Classic Datasets

This note introduces some classic datasets commonly used in machine learning and deep learning.

Image Datasets

MNIST

MNIST is one of the most classic datasets for getting started with machine learning and deep learning, primarily used for handwritten digit recognition. It is widely regarded as the "Hello World" of artificial intelligence.

MNIST contains a total of 70,000 images:

Training set: 60,000 images
Test set: 10,000 images

Data Format and Characteristics

Image size: 28 × 28 pixels
Channels: 1 (grayscale)
Pixel values: 0–255
Labels: 0–9 (corresponding digits)

Each image is essentially a 28×28 matrix, making it ideal for feeding into models as a vector or tensor.

Commonly used with: Logistic Regression, KNN, SVM, FNN, CNN

Modern CNNs can easily achieve over 99% accuracy on MNIST.

CIFAR-10

CIFAR-10 is the second most classic introductory dataset in computer vision after MNIST, but with significantly higher difficulty. It is often used to test whether a model truly "understands images."

Dataset	Count
Training set	50,000
Test set	10,000
Total	60,000

Each class contains 6,000 images, with a perfectly balanced class distribution.

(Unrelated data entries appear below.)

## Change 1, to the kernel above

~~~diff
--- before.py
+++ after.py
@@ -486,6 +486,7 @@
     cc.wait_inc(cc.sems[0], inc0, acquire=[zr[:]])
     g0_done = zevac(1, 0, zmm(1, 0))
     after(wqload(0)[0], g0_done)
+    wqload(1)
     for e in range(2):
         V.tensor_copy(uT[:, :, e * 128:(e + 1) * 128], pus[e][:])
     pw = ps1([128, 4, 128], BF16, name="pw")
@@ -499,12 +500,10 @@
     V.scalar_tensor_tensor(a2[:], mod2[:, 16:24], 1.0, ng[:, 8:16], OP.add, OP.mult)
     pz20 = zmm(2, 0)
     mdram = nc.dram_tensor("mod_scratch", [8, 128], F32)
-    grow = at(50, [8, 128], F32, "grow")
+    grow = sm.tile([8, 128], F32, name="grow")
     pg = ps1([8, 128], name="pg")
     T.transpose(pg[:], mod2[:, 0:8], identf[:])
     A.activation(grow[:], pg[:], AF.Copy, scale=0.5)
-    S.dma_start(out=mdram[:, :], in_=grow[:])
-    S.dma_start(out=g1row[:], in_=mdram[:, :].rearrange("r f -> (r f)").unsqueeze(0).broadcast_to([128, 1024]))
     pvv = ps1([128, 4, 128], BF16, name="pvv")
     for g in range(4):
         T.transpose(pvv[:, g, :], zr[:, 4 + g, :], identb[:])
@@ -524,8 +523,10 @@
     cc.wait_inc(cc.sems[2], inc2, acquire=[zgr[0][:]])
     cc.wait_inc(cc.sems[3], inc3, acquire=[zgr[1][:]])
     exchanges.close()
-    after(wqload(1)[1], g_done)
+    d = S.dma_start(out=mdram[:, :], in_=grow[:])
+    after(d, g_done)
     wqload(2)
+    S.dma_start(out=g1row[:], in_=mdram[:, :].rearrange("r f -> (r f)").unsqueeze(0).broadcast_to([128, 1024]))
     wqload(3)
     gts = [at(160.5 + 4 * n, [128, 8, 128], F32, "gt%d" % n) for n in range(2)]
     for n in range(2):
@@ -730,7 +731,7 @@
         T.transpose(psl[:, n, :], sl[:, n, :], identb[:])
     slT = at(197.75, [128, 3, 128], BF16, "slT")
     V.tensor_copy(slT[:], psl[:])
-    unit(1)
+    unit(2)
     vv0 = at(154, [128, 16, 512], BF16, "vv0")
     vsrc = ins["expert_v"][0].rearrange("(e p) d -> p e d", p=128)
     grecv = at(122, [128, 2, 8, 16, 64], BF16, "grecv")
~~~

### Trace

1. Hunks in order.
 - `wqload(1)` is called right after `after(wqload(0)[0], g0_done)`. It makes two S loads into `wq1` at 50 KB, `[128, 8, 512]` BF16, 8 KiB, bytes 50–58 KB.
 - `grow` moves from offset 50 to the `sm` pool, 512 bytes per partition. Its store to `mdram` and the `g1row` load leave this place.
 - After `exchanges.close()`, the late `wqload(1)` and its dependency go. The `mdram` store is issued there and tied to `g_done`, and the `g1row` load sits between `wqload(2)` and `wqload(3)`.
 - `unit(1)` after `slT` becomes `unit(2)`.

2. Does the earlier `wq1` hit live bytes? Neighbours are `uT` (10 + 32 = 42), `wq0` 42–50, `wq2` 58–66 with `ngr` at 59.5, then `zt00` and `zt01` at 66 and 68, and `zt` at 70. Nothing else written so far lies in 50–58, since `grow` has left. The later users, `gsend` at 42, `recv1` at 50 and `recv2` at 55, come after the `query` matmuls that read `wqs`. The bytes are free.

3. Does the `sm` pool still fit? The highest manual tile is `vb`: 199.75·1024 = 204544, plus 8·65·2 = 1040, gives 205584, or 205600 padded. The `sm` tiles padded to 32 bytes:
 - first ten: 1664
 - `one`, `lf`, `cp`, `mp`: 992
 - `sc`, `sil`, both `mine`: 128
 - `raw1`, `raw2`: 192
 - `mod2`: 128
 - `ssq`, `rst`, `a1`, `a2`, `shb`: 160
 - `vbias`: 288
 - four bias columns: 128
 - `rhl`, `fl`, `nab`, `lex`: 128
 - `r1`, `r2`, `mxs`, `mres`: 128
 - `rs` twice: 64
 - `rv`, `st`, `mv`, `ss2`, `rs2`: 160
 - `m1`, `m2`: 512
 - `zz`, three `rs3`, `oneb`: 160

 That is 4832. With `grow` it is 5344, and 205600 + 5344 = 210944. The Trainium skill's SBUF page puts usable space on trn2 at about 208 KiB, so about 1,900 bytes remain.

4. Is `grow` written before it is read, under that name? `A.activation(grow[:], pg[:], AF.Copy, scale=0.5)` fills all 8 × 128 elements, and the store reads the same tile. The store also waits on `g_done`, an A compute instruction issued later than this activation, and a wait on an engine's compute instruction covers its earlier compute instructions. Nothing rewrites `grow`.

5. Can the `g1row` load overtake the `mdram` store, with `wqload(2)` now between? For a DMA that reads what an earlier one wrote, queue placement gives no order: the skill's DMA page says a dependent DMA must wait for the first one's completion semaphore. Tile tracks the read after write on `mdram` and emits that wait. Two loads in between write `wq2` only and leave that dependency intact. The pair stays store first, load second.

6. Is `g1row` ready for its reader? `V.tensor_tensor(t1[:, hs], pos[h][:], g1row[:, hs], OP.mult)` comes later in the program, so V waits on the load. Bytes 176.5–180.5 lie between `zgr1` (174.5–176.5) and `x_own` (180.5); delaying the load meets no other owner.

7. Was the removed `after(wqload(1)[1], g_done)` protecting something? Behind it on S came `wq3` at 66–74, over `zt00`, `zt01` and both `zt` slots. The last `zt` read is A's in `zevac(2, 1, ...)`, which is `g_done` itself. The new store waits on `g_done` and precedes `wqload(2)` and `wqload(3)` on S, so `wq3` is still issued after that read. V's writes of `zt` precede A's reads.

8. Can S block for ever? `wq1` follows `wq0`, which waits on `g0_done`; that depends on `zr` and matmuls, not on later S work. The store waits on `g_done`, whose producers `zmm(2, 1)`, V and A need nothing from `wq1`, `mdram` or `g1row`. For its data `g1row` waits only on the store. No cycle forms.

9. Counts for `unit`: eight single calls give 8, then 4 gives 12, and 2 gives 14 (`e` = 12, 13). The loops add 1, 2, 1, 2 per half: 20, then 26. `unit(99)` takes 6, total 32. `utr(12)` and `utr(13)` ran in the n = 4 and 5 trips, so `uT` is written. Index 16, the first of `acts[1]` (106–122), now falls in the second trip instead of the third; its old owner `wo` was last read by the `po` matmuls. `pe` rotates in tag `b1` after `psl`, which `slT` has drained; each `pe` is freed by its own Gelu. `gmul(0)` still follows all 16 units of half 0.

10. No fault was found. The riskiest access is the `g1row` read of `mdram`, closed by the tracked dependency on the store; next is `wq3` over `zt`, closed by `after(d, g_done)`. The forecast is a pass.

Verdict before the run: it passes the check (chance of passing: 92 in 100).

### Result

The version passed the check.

CIFAR-10 has the following 10 fixed categories:

airplane
automobile
bird
cat
deer
dog
frog
horse
ship
truck

Key characteristics:

A mix of animals and vehicles
Semantic similarity exists between certain classes (e.g., cat vs. dog)

ImageNet

ImageNet was introduced in 2009 by a team led by Stanford professor Fei-Fei Li. It contains over 14 million annotated images organized according to the WordNet hierarchy. For example, "canine" is a broad category that branches into thousands of subcategories such as "German Shepherd" and "Poodle." Most images were manually labeled through crowdsourcing platforms such as Amazon Mechanical Turk. ImageNet served as the cradle for many renowned neural network architectures, including ResNet, VGG, and Inception.

ILSVRC (ImageNet Large Scale Visual Recognition Challenge) was an annual competition held from 2010 onward, using a subset of ImageNet (approximately 1,000 categories and 1.2 million images). In 2012, AlexNet won the challenge by an unprecedented margin, demonstrating the enormous potential of convolutional neural networks (CNNs) for image recognition and sparking the deep learning revolution.

As of now, ImageNet-21K (Full) contains over 14 million images across more than 21,000 category labels.

Open Images

The Open Images Dataset is maintained by Google for object detection and instance segmentation. It contains over 9 million image annotations, with more than 15 million bounding box annotations covering over 600 categories.

LAION-Art

LAION-Art is a curated, condensed subset of LAION.

LAION-5B

LAION-5B is currently the largest publicly available image-text paired dataset. It contains over 5.85 billion image-text pairs. Although it is not purely an image dataset, it serves as the core foundation for training visual generative models such as Stable Diffusion.